### PROBLEM DETAILS
Find the line containing "5. PE writes" in the records below. Copy exactly that line and each one after it, ending at the line containing "6. The early", and nothing more.

*** PROVIDED ENTRIES ***

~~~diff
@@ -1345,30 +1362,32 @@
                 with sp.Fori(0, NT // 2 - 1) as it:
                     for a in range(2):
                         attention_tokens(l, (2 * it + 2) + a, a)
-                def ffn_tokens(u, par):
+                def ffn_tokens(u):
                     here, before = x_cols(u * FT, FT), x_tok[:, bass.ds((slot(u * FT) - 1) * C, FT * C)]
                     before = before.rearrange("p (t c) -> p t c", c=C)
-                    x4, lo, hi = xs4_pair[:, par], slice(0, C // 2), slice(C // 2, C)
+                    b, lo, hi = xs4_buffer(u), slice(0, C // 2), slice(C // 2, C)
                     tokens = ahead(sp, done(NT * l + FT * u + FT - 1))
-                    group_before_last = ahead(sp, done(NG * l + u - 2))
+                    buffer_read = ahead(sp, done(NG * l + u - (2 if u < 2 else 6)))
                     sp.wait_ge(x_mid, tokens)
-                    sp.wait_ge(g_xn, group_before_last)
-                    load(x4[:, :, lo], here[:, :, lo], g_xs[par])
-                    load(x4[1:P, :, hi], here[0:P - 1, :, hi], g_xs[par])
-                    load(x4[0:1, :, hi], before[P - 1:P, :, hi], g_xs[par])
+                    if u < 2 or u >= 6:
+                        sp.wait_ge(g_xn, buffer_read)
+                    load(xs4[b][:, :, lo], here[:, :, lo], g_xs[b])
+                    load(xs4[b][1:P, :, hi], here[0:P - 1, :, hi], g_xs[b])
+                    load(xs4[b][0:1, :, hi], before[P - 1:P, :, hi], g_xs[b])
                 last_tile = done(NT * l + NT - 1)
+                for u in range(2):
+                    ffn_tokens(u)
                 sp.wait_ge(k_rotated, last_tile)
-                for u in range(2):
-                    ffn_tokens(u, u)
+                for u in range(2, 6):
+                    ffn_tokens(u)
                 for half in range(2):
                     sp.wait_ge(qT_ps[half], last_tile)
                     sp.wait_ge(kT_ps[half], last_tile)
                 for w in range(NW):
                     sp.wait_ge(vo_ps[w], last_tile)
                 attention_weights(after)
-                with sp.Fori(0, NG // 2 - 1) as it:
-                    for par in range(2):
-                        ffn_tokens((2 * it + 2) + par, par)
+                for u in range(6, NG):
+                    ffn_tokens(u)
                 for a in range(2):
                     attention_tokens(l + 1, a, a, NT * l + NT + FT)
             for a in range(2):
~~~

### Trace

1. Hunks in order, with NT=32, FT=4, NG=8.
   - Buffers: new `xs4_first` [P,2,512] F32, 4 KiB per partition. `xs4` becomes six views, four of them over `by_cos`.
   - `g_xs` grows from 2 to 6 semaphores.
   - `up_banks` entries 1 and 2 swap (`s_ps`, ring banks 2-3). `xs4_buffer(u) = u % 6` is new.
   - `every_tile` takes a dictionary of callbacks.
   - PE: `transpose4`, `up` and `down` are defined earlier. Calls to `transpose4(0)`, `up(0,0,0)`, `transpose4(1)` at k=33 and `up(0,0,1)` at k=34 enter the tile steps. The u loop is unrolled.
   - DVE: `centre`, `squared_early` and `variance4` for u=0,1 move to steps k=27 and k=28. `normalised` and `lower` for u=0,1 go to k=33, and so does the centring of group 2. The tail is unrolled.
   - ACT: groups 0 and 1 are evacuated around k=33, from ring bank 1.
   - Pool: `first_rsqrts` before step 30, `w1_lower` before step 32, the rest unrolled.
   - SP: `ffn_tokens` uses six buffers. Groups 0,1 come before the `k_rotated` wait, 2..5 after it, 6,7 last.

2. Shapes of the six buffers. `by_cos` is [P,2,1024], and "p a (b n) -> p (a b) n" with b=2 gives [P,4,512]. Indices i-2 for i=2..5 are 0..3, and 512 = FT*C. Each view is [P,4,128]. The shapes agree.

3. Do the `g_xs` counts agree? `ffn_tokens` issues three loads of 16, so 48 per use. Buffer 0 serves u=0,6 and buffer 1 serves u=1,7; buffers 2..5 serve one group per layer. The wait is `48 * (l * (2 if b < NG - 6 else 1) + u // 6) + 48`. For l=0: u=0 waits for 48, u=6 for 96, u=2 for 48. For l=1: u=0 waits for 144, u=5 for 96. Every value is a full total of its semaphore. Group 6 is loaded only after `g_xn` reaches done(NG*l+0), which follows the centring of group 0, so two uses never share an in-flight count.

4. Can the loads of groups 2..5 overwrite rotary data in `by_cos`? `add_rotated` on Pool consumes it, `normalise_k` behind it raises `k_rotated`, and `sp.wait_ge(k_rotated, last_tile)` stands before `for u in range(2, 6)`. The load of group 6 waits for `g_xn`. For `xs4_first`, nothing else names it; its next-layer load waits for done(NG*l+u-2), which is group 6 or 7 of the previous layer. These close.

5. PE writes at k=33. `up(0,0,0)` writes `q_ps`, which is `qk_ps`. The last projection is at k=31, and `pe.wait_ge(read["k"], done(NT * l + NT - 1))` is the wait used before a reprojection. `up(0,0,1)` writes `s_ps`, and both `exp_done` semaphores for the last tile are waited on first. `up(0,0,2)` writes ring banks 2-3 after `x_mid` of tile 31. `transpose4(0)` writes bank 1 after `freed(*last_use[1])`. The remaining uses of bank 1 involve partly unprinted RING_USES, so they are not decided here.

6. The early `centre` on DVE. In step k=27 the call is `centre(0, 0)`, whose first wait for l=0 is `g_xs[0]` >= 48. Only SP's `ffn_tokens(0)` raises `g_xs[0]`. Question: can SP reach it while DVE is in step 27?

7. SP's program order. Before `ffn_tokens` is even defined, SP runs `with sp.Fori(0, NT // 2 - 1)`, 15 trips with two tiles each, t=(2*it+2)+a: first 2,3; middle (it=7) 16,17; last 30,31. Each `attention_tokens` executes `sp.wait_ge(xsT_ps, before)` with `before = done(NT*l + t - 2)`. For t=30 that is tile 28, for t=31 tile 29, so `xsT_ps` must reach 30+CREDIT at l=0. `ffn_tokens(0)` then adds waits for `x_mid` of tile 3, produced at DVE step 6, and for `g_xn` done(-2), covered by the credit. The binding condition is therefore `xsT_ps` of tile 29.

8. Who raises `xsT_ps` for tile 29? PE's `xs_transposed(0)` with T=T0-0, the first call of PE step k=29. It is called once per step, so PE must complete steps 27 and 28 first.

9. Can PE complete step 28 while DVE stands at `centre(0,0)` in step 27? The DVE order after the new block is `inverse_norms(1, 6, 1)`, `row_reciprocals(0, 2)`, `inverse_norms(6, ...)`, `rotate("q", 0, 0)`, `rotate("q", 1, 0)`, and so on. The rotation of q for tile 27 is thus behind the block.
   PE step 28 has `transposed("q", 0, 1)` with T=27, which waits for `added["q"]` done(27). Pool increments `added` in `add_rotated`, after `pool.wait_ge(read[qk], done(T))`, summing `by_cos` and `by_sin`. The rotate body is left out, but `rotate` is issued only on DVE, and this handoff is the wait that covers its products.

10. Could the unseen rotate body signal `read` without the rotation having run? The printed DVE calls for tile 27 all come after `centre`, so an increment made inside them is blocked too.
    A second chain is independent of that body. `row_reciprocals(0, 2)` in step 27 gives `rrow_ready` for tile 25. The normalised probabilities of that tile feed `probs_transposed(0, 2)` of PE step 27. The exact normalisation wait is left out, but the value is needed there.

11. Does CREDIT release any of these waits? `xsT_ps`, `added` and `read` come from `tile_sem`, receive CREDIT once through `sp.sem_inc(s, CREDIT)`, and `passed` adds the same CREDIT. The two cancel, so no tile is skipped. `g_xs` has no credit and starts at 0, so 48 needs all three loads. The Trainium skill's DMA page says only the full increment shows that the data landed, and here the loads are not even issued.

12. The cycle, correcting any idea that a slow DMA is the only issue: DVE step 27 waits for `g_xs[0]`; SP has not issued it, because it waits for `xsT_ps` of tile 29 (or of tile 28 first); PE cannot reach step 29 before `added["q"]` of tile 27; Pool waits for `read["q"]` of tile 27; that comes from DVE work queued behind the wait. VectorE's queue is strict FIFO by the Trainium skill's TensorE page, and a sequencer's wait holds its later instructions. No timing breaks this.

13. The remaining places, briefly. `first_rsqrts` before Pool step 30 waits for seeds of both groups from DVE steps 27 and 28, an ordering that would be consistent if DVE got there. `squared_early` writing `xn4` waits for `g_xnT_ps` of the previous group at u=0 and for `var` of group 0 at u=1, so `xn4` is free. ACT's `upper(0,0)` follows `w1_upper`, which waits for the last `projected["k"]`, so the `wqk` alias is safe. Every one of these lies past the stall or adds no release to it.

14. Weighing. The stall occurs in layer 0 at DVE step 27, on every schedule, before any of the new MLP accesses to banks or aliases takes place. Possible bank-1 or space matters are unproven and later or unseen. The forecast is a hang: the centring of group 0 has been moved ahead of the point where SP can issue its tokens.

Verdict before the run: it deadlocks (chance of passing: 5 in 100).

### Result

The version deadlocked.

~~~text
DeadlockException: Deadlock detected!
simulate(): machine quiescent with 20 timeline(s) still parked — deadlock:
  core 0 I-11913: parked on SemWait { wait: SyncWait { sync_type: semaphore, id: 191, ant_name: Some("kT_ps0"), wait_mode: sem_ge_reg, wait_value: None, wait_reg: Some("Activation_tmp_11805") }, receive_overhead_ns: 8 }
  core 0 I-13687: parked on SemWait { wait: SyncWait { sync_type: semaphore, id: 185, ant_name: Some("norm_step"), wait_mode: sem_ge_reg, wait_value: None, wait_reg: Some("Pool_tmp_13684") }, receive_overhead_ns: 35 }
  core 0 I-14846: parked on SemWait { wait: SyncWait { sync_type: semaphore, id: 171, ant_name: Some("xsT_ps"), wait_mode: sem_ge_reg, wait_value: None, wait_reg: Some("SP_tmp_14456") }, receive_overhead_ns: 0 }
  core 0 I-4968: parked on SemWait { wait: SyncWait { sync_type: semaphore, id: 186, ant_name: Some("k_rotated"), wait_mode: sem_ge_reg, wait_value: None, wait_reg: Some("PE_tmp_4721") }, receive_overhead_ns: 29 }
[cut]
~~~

*** End of PROVIDED ENTRIES ***

### ANSWER BOX
5. PE writes at k=33. `up(0,0,0)` writes `q_ps`, which is `qk_ps`. The last projection is at k=31, and `pe.wait_ge(read["k"], done(NT * l + NT - 1))` is the wait used before a reprojection. `up(0,0,1)` writes `s_ps`, and both `exp_done` semaphores for the last tile are waited on first. `up(0,0,2)` writes ring banks 2-3 after `x_mid` of tile 31. `transpose4(0)` writes bank 1 after `freed(*last_use[1])`. The remaining uses of bank 1 involve partly unprinted RING_USES, so they are not decided here.

6. The early `centre` on DVE. In step k=27 the call is `centre(0, 0)`, whose first wait for l=0 is `g_xs[0]` >= 48. Only SP's `ffn_tokens(0)` raises `g_xs[0]`. Question: can SP reach it while DVE is in step 27?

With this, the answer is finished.